We are here confronted with a somewhat unusual situation in that a denial of Central’s application would not preserve the status quo concerning service presently available to the public. On the contrary, it would eliminate service heretofore rendered which had proved eminently satisfactory, albeit unauthorized. ' In fact, it was conceded by witnesses for appellants that granting the application would not add to the competition already existing. In this connection the Commission states: “Therefore, denial of the application would deprive the public of a service, the need of which has been demonstrated by consistent public use.
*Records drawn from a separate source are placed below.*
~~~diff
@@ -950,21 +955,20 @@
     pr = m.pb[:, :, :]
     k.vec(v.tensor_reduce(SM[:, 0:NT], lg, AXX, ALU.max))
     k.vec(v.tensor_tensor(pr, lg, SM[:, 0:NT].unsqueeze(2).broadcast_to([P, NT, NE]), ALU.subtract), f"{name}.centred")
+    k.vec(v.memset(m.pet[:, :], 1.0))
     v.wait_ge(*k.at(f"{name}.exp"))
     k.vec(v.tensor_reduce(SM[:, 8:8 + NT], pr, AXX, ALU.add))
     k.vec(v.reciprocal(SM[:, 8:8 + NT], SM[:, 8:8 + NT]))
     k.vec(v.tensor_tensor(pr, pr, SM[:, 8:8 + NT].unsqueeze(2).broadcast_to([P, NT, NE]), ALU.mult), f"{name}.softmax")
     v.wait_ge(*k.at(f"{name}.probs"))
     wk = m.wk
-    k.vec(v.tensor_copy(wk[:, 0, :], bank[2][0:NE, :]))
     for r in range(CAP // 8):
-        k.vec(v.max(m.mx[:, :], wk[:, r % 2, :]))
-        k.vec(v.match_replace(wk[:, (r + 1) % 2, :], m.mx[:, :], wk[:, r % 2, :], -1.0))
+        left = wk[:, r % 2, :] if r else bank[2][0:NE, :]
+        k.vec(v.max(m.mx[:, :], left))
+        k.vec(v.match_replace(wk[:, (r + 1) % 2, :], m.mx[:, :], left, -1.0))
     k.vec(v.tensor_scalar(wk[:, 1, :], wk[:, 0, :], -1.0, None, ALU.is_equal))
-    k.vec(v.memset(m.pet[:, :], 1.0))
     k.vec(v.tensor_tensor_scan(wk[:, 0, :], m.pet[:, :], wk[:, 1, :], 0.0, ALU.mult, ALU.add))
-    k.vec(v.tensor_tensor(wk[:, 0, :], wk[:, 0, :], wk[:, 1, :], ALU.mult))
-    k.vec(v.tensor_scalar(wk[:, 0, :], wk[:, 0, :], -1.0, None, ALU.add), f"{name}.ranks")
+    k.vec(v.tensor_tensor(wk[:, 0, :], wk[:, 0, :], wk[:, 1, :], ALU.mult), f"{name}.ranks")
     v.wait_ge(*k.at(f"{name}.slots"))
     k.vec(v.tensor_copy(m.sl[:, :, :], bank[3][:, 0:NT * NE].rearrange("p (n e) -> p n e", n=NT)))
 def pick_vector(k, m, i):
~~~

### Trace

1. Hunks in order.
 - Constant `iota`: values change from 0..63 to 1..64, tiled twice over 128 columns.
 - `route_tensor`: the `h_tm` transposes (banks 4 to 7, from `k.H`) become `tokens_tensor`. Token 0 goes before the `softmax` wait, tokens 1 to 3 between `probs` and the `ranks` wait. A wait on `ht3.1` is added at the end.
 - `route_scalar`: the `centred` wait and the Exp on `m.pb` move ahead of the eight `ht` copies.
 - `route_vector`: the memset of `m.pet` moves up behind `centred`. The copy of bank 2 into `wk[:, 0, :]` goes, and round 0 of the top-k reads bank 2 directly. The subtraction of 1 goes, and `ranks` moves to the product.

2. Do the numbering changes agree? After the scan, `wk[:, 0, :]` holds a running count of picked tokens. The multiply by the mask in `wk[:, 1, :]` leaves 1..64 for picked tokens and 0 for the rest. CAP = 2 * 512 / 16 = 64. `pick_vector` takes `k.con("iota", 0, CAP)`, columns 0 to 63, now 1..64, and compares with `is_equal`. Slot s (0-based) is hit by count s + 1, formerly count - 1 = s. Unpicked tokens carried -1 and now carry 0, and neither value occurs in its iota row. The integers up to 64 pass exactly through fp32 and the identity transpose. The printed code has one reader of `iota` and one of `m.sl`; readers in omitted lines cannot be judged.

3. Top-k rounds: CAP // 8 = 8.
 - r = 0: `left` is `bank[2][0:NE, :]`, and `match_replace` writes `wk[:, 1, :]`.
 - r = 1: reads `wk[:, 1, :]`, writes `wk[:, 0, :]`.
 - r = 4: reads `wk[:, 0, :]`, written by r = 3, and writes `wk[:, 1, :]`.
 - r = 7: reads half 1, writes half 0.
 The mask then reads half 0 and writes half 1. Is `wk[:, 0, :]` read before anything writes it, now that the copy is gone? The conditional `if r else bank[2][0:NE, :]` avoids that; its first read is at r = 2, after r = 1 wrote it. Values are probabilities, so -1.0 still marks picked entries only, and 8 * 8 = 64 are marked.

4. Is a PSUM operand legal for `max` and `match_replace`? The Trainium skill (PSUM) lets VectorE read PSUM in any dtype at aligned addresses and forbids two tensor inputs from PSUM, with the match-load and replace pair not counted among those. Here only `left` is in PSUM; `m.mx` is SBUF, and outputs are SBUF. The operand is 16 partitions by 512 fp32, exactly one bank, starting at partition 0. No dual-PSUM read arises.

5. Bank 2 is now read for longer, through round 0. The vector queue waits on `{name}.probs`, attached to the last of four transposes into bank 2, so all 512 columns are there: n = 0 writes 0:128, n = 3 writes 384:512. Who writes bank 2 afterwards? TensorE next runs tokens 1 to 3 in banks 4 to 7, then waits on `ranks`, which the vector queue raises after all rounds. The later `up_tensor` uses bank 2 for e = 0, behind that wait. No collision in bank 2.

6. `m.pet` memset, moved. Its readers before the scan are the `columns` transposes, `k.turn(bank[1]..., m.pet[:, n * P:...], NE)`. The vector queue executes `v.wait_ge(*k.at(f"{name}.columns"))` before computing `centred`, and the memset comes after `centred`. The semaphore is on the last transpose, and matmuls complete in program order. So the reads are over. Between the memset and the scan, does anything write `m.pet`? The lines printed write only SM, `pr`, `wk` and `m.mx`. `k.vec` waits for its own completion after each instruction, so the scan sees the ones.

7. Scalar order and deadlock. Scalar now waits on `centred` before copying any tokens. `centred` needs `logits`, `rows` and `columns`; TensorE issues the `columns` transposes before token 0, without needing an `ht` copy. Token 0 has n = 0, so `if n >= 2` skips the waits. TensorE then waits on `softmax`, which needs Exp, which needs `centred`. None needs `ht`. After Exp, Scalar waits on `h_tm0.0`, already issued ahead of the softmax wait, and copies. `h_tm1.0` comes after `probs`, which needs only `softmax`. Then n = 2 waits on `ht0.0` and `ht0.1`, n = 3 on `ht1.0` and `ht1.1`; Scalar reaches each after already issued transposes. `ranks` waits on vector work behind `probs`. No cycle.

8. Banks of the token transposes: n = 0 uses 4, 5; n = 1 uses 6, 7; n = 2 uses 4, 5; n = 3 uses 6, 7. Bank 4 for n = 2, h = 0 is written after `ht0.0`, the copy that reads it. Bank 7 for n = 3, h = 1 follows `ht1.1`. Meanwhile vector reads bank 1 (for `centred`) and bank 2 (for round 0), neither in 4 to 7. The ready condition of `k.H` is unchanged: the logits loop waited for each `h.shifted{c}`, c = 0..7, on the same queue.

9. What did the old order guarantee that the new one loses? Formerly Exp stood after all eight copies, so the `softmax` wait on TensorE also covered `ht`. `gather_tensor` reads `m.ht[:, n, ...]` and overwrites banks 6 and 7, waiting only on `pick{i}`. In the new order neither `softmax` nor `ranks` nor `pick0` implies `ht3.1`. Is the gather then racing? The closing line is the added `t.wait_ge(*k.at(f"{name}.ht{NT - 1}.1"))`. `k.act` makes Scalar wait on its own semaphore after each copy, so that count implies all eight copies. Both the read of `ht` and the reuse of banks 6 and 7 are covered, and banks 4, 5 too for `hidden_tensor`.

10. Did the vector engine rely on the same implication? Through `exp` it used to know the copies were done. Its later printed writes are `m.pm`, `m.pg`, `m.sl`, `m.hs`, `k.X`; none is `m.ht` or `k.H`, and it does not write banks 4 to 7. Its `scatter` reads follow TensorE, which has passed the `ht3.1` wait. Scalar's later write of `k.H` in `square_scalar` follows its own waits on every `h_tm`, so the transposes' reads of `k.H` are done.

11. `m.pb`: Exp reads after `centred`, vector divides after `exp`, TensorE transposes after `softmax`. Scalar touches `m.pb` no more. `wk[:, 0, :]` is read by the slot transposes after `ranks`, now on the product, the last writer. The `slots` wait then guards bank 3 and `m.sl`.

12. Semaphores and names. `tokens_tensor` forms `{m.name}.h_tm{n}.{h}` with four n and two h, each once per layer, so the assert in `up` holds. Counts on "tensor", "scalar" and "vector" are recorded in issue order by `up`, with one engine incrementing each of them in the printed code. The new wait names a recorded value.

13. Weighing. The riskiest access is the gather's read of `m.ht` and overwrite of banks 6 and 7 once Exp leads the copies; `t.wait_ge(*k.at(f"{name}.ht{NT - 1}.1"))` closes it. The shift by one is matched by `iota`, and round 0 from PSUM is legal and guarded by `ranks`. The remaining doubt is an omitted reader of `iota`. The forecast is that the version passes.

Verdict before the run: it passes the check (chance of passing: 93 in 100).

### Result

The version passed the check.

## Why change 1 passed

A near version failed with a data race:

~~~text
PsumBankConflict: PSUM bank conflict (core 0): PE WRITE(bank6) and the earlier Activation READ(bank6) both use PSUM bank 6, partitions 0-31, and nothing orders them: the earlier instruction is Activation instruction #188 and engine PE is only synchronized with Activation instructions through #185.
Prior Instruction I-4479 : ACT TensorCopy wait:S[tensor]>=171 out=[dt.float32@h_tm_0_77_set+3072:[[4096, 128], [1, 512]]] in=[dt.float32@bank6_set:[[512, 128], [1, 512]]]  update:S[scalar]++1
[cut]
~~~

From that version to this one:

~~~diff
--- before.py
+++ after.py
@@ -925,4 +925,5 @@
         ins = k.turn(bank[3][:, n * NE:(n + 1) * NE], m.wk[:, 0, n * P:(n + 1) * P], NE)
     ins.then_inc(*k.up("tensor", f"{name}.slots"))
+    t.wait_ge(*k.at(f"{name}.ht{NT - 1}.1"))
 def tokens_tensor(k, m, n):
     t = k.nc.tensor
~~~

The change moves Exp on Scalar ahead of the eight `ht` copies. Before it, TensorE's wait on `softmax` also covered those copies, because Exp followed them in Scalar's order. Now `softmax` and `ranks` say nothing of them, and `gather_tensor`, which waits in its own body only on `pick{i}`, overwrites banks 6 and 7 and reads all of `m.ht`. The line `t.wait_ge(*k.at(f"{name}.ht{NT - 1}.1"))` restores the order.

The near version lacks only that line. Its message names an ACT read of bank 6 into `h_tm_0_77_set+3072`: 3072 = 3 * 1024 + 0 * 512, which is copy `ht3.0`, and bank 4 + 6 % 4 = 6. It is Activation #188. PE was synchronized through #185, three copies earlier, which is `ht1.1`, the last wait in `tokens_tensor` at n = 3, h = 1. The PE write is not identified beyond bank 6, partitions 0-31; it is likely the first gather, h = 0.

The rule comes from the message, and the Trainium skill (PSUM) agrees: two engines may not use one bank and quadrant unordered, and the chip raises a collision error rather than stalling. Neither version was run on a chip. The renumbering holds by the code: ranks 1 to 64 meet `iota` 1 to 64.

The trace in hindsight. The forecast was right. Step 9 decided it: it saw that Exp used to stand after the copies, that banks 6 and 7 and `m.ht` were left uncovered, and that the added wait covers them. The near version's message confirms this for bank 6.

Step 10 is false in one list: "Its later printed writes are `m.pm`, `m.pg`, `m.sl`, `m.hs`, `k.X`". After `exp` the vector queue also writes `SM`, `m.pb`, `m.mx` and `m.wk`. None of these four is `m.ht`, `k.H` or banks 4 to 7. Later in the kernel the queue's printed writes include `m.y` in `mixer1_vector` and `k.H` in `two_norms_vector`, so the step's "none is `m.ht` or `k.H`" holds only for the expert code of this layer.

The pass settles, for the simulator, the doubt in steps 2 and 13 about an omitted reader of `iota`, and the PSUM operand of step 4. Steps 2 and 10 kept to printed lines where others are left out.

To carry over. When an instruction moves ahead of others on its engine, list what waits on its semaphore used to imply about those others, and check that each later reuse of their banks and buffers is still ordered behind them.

The very fact of the impressive and substantial recent investments which the protestants have made in equipment and fa: cilities negatives any suggestion that applicant’s activities have had a serious competitive effect upon them”.
In conclusion, we have carefully reviewed the voluminous record and do not find errors of law, violation of constitutional rights, or lack of evidence to support the finding, determination, and orders of the Commission. It is our view that the evidence is sufficient, both as to quantity and quality, to justify the Commission’s disposition of the complaint proceeding and its grant of additional authority. Approval of Central’s application will not only accommodate many shippers along its routes, but will also permit the continuance of a public service of which these shippers have availed themselves and of which they stand in need. See Lancaster Transportation Co. v. Pa. P. U. C., supra, 181 Pa. Superior Ct. 129, 124 A. 2d 380.
Orders affirmed.
Act of May 28, 1937, P. L. 1053, 66 PS 1101 et seq.
It should be noted that Rule 202 is not operative merely as a matter of policy or unlimited discretion. The findings and order of the Commission must have a substantial basis in the evidence: Noerr Motor Freight, Inc. v. Pa. P. U. C., supra, 181 Pa. Superior Ct. 322, 124 A. 2d 393.